The little vegetable garden in my back yard is not glorious. It’s pathetic. The back yard doesn’t get enough sunlight for a vegetable garden, and I suspect that the soil is not that great. All of the plants are kind of small and struggling-looking. The phrase “failure to thrive” comes to mind. The sugar snap peas produced about a dozen pods before they gave up and withered, returning in resignation to the dirt. The collards were decimated by caterpillars; we might get greens for two meals. We picked a few sprigs of basil to garnish a couple of salads before the plants turned yellow and wilted, despite our careful watering. The carrots are tasty, but tiny. The same is true of the few cherry tomatoes that the plants managed to put forth before they dried up and turned brown.

When I walk by my neighbors’ gardens, sensibly planted in front yards where there is actually sunlight, I am astounded by their brazen fecundity. The plants are gigantic, lush and richly green, and the vegetables that hang heavily from them are large, juicy, brilliantly colored and plentiful. They are gorgeous and prolific. I inhale the scent of herbs wafting forth, and eye those huge, delicious-looking heirloom tomatoes with covetous envy, my mouth watering and my mind imagining what it would be like to bite into one.
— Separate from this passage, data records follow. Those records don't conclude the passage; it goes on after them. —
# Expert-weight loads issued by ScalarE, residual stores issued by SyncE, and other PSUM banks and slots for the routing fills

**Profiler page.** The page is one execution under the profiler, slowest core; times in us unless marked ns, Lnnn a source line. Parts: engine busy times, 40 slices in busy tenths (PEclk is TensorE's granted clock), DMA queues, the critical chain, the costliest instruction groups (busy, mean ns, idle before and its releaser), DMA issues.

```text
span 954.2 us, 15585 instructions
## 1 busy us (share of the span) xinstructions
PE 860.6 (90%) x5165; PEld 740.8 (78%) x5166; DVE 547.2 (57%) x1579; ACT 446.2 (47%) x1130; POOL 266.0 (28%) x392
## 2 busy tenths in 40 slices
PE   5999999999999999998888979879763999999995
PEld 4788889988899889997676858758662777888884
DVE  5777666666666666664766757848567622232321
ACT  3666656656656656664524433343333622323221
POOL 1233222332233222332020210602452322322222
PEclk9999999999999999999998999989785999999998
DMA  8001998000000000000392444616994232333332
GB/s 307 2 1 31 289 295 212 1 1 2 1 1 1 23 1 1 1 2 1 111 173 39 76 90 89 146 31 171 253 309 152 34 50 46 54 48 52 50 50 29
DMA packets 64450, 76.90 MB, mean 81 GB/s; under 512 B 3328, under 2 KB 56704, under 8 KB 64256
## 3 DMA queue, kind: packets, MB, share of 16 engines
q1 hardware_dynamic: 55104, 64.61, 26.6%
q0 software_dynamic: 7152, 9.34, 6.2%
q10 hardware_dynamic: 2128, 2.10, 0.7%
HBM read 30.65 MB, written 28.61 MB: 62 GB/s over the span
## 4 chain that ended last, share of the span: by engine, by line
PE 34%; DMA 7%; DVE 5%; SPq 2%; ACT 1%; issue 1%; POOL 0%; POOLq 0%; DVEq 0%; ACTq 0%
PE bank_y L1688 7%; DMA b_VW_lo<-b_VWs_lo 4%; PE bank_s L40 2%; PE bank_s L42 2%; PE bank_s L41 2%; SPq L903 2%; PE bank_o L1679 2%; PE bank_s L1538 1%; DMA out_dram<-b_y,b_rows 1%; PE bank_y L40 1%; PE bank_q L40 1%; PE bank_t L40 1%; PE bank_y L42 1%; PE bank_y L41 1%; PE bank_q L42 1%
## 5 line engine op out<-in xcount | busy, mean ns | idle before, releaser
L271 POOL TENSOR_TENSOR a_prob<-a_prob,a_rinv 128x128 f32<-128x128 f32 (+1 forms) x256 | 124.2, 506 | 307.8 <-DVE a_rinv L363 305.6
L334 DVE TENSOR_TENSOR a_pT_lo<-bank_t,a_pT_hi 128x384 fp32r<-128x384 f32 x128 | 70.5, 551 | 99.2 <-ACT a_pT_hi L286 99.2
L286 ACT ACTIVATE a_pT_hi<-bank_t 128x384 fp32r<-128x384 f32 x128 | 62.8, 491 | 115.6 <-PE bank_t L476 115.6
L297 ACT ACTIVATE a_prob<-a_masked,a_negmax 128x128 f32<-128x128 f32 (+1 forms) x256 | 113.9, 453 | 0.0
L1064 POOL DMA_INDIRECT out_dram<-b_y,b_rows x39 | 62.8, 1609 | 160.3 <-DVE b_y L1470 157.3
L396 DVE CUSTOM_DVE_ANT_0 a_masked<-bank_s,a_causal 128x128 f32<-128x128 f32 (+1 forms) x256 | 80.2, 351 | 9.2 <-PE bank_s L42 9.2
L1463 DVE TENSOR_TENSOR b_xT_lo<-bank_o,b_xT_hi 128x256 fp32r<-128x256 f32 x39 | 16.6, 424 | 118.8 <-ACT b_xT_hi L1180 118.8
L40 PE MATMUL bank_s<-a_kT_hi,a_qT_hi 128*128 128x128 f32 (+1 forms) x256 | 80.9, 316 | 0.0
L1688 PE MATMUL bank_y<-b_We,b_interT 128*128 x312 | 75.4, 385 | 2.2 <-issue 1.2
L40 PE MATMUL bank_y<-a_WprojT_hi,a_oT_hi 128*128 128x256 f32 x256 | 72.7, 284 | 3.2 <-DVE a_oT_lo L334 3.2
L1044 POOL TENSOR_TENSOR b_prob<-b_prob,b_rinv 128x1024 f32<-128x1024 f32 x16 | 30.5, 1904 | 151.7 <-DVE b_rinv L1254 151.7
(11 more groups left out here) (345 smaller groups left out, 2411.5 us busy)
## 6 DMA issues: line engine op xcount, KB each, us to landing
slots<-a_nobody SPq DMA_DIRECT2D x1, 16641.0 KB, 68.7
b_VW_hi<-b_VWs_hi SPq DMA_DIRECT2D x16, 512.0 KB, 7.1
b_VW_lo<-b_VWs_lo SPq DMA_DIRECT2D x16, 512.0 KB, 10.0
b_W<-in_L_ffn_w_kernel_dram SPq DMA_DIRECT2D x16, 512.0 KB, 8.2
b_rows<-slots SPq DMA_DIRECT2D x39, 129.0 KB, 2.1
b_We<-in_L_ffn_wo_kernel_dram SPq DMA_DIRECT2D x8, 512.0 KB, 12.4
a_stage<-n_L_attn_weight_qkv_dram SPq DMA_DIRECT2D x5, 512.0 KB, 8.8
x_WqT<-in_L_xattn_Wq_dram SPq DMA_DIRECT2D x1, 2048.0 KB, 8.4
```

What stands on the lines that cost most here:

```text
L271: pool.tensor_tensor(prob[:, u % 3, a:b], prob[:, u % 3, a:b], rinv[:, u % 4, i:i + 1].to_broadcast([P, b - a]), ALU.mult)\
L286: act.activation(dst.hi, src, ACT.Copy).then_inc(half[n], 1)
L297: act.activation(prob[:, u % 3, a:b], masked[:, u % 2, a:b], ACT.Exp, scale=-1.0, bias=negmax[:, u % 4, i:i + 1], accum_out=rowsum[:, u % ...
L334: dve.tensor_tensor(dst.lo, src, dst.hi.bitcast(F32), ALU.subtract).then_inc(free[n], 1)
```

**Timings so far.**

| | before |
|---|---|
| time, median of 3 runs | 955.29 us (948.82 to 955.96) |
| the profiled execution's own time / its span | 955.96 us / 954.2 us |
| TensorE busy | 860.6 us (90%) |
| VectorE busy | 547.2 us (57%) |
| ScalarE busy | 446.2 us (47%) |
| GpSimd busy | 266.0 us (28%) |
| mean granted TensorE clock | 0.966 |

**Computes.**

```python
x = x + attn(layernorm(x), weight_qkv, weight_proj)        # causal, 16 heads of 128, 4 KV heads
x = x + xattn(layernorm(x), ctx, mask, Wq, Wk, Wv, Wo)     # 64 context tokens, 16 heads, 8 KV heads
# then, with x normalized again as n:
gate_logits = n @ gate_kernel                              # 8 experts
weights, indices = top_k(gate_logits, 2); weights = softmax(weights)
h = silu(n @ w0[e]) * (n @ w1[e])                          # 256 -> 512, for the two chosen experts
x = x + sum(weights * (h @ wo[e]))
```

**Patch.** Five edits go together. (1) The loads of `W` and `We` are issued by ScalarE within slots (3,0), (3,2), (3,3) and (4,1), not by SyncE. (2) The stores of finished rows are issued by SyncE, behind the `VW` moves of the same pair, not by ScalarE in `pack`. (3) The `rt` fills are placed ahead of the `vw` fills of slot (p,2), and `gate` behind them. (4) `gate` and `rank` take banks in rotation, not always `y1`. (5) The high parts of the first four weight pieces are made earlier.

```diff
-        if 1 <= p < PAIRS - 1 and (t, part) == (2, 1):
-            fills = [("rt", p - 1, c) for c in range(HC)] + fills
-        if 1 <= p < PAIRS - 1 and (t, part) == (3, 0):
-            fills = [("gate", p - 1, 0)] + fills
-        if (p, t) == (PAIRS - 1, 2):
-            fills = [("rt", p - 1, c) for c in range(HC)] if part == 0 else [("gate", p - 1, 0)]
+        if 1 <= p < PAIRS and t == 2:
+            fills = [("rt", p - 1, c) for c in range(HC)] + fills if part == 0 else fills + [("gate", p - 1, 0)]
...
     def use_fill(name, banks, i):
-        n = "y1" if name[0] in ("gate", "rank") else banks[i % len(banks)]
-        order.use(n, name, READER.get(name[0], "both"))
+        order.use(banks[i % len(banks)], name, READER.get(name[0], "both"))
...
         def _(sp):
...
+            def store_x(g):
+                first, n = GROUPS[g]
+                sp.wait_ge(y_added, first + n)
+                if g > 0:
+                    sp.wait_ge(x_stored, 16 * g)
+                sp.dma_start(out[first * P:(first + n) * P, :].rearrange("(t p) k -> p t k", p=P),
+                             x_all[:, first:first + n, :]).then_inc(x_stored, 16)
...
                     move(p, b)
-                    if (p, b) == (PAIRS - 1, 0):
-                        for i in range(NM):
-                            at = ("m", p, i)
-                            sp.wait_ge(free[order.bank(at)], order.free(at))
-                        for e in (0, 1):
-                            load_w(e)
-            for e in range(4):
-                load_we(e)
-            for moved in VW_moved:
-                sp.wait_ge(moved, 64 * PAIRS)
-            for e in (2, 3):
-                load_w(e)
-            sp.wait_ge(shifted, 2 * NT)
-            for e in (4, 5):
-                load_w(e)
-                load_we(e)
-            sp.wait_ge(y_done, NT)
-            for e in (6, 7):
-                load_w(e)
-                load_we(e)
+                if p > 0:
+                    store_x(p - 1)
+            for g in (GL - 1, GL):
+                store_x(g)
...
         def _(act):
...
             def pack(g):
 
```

There have been times when I’ve glanced around to see if anyone is watching, calculating the likelihood of my ability to take a tomato without getting caught. But of course I know that is stealing and is wrong and I restrain myself and check my sinful thoughts.

My daughter’s attitude towards our garden is completely different. The carrots delight her, each one a unique and amazing secret hidden in the soil, to be marveled over when it is pulled up. The collard greens are a source of pride even though she doesn’t like greens. Same thing with the basil. It is “too spicy” for her tastes, but she loves helping me to pick it, smelling the strong, distinct odor that the newly-broken plants exude, and witnessing the obvious enjoyment with which Steven and I eat it. The few tiny tomatoes we managed to harvest were magnificent in her eyes, worth the long wait as they slowly changed from green to orange to red. But the sugar snap peas, those few little tiny pods that came months ago, in late spring … well … The child still talks about how delicious they were, how sweet their taste, how wonderful. In her mind, there is no deficiency in our garden, no lack.
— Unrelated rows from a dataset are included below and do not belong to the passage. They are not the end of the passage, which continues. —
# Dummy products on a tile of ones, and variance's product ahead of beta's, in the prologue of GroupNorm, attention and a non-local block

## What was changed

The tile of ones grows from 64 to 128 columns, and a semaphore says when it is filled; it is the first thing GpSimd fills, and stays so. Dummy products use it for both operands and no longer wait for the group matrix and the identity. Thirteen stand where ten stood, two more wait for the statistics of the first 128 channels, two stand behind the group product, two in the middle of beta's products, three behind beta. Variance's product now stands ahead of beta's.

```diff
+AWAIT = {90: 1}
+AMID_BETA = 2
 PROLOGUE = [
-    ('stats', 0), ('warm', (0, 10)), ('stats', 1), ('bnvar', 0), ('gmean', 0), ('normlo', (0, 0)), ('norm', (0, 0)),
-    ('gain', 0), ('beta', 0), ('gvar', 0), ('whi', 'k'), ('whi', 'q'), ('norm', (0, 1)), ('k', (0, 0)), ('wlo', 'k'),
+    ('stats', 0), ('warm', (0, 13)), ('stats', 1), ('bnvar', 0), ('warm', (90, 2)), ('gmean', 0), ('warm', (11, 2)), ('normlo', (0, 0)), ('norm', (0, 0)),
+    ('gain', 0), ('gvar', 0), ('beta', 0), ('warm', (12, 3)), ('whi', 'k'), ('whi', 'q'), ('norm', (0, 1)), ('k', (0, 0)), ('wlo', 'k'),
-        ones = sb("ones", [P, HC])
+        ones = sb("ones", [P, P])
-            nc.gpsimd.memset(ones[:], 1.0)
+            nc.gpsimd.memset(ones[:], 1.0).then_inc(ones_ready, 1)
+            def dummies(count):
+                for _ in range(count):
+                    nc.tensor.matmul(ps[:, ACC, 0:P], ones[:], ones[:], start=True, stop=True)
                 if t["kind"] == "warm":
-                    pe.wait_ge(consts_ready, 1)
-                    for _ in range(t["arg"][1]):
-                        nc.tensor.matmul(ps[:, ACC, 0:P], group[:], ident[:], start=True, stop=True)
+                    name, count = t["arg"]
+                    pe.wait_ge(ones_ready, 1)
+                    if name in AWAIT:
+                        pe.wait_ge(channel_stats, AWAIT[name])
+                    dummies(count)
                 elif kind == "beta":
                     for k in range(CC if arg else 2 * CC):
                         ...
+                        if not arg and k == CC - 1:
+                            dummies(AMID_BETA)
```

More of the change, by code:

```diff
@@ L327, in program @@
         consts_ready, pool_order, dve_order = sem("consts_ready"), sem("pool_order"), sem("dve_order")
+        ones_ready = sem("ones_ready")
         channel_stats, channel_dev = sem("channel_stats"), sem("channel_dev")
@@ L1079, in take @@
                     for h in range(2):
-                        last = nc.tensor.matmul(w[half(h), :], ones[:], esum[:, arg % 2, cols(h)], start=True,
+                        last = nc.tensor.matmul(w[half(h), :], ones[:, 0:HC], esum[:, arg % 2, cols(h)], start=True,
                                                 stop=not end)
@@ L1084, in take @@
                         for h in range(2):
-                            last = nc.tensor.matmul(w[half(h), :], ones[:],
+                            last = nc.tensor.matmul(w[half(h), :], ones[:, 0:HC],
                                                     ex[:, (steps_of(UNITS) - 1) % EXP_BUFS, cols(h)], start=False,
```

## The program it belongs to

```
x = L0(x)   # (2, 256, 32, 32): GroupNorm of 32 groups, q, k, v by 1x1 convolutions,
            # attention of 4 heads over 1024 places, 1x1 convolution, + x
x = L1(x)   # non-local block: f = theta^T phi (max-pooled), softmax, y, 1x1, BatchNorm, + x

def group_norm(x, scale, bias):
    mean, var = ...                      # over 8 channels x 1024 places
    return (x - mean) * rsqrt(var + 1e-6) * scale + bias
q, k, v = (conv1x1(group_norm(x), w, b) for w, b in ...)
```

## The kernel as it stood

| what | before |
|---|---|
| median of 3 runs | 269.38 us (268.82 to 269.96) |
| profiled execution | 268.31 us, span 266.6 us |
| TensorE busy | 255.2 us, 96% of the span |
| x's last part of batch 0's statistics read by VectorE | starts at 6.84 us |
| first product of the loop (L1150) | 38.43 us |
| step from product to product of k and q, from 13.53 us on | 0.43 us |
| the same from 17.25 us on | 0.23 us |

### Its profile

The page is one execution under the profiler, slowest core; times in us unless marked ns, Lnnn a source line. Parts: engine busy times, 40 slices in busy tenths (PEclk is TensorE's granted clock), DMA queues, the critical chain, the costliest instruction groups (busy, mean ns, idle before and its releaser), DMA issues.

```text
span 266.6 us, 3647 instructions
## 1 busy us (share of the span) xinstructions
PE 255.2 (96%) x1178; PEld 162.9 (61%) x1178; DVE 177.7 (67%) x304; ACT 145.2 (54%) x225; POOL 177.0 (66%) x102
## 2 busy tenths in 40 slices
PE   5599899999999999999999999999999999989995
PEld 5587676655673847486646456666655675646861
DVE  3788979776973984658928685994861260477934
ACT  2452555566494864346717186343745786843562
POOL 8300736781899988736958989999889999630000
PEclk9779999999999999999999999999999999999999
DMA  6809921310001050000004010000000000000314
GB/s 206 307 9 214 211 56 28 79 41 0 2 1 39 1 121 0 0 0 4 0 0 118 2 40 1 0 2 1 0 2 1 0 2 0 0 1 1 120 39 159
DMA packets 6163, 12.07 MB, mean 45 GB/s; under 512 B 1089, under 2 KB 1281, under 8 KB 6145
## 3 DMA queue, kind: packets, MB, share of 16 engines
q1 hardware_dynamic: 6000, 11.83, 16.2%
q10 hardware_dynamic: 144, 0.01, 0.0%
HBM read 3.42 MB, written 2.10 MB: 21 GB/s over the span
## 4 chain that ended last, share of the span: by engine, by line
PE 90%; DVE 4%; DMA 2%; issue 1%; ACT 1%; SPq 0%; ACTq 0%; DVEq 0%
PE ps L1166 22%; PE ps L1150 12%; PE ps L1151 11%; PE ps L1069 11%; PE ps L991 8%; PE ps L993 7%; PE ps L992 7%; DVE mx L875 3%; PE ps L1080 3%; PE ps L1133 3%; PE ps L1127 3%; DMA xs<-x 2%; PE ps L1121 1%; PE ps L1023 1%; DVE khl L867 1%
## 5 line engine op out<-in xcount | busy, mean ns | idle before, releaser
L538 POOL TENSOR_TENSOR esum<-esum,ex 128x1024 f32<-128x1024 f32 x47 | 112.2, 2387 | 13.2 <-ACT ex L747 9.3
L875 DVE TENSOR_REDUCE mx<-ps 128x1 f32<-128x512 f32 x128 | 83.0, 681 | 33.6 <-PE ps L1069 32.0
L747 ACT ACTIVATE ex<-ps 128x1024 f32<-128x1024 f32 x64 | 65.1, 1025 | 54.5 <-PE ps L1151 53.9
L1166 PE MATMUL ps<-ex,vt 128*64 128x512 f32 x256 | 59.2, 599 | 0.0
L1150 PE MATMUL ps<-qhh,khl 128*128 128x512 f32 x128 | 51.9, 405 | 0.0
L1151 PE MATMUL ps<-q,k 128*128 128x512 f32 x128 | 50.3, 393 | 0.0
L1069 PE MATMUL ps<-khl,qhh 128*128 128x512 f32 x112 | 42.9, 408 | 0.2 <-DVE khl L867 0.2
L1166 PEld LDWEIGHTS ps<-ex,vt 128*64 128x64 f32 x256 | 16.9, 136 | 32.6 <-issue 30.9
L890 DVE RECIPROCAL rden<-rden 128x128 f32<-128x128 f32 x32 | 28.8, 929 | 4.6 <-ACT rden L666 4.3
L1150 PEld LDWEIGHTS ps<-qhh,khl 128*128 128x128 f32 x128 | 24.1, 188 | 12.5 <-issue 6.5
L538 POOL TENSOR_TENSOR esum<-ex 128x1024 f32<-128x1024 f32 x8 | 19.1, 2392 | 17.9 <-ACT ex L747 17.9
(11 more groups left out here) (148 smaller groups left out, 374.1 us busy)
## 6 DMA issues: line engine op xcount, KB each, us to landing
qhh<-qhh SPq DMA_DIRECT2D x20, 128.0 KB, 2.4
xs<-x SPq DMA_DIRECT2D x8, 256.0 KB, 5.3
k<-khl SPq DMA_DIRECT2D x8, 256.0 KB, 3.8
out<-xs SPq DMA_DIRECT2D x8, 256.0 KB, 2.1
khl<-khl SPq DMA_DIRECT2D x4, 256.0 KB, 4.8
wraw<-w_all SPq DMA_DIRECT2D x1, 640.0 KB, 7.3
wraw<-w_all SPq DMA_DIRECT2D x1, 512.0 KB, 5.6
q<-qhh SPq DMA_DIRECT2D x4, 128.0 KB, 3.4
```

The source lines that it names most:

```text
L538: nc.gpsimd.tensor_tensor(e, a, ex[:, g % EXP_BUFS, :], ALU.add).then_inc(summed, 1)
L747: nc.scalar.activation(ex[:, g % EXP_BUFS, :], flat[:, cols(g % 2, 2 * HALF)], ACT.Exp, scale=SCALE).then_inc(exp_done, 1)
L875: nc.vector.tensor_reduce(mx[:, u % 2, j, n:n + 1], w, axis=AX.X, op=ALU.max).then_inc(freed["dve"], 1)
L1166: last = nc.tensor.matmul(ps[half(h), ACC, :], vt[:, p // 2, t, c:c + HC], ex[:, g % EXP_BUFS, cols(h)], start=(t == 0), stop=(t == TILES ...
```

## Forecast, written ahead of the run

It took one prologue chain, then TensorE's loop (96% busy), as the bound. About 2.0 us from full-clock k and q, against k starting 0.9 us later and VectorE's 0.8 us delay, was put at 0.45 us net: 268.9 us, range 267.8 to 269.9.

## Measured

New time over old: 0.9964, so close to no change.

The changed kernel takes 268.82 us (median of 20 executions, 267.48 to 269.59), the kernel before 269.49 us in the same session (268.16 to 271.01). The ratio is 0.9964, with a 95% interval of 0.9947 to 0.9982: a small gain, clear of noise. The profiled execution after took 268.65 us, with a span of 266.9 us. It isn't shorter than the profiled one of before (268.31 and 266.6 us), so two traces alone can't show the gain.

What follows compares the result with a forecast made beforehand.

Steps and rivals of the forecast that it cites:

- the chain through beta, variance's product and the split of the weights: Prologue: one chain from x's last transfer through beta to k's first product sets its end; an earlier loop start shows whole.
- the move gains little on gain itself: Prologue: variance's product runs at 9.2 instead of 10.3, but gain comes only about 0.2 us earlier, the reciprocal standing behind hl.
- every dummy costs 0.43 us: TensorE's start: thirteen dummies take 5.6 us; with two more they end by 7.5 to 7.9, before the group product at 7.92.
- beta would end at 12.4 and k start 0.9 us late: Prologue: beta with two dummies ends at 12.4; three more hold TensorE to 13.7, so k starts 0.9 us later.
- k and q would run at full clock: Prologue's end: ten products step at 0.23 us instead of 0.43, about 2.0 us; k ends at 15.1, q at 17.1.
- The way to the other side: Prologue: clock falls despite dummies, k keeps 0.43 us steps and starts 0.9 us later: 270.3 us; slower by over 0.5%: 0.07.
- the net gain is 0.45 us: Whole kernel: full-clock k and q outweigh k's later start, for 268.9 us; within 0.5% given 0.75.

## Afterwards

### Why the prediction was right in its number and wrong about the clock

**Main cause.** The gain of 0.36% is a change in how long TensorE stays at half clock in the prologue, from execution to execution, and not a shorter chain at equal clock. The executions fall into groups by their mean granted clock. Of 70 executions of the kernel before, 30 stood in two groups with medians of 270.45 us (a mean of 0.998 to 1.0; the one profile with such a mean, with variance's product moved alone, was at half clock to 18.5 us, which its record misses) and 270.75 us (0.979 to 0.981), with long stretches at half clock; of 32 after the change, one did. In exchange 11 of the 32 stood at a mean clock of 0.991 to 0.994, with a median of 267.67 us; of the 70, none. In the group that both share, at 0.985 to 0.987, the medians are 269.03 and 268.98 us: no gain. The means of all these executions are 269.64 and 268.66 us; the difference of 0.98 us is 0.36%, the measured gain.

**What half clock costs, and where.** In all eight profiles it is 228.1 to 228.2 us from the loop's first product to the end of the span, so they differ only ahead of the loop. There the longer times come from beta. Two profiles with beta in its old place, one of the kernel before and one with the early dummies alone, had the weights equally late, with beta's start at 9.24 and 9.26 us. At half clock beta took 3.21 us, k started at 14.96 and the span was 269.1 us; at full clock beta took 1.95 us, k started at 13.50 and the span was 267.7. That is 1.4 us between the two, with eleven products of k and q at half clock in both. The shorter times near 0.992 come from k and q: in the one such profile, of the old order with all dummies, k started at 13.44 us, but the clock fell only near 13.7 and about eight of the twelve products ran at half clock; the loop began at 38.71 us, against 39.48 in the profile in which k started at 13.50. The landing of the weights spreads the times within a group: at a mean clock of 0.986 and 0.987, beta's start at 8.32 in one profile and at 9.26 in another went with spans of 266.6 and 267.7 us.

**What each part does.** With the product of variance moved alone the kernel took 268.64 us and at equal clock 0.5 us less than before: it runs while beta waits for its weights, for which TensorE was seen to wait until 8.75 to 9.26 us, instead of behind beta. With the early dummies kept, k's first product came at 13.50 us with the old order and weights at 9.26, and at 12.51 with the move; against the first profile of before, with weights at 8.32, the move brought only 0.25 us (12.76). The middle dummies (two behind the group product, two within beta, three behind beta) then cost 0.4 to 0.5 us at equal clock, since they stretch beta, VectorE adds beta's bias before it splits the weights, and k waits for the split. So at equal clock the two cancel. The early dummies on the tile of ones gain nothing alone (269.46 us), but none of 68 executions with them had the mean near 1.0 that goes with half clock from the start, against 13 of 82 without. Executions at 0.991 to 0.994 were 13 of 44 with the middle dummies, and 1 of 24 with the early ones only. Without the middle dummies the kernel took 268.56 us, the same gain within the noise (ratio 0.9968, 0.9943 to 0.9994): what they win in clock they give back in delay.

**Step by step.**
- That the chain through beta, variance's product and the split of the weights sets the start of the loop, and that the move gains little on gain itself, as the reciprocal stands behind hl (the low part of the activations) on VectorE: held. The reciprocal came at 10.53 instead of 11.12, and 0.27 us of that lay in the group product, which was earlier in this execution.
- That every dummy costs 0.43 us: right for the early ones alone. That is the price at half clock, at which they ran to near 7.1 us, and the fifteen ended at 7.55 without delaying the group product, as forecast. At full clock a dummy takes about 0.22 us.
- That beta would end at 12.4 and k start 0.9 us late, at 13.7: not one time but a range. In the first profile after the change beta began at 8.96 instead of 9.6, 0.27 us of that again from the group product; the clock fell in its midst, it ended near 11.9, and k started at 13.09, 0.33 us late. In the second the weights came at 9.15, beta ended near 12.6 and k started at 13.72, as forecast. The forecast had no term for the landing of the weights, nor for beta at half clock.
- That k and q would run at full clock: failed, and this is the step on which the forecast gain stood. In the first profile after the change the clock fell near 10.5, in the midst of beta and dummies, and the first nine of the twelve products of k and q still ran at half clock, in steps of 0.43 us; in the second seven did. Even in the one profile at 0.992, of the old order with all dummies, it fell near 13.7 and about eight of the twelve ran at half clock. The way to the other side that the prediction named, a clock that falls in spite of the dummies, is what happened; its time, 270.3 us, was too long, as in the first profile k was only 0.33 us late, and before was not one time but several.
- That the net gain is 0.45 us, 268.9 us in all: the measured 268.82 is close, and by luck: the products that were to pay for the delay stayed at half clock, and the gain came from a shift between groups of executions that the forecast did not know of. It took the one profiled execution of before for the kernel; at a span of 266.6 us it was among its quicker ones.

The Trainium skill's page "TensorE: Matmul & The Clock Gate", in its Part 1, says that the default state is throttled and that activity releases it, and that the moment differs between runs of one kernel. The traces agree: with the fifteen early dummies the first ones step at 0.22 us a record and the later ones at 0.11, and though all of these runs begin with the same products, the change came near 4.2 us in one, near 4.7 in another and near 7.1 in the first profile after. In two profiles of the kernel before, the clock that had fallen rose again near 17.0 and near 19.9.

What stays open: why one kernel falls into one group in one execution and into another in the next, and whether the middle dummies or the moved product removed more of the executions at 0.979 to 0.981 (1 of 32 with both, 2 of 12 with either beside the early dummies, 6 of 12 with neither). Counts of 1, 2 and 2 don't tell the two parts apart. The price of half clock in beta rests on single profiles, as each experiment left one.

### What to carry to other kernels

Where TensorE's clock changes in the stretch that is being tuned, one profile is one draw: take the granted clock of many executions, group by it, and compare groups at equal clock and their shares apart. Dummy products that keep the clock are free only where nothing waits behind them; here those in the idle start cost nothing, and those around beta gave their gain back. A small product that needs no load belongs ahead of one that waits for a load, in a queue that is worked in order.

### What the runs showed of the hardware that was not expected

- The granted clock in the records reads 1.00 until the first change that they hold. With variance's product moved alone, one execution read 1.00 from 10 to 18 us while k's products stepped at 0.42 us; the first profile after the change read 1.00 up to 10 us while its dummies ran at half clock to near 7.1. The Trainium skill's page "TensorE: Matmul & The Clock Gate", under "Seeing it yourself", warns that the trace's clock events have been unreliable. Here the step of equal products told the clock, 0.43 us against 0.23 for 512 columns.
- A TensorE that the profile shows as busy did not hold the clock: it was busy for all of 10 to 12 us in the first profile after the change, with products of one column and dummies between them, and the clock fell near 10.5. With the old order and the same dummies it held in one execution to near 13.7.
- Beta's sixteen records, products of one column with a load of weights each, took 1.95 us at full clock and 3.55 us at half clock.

If considering thievery from my neighbors’ gardens is indeed sinful, the origin of this sin lies in a much more deeply-rooted place in my heart. The true spiritual problem, the place where my soul’s distortion begins and the thoughts of my mind begin to miss the mark and go wrong, lies in how I view my own garden. Why do I think it is pathetic? From this comes my sense of lack, my sense of not having enough – not enough tomatoes, not enough sunlight or space in my yard, not enough time or energy to move the garden to the front. My thoughts are of scarcity, and I fail to see the goodness that is right before my eyes. From this stems forth my envy and covetousness.

The problem lies deep within, but I can change the garden of my heart. I can choose how I fertilize the soil, which seedlings I will and will not nourish, what kinds of thoughts I allow to take root and thrive. When I let go of my expectations of what a vegetable garden should be and look at our garden with my daughter’s eyes, sharing in her enthusiasm and delight, my entire attitude changes. I am filled with my own sense of wonder and joy about the gifts that our little backyard garden has provided, and I am deeply content. I no longer think that our garden is pathetic. I no longer envy my neighbors. I no longer covet what they have, even as I walk by their impressive gardens full of copious vegetables. I like my own garden, and appreciate what it gives my family. Our little backyard garden, that small patch of soil, is transformed from a place of lack into a source of abundance. I find that I am filled with joy not only about my garden, but also about my yard, my house, my family, my life. I am filled with Gratitude.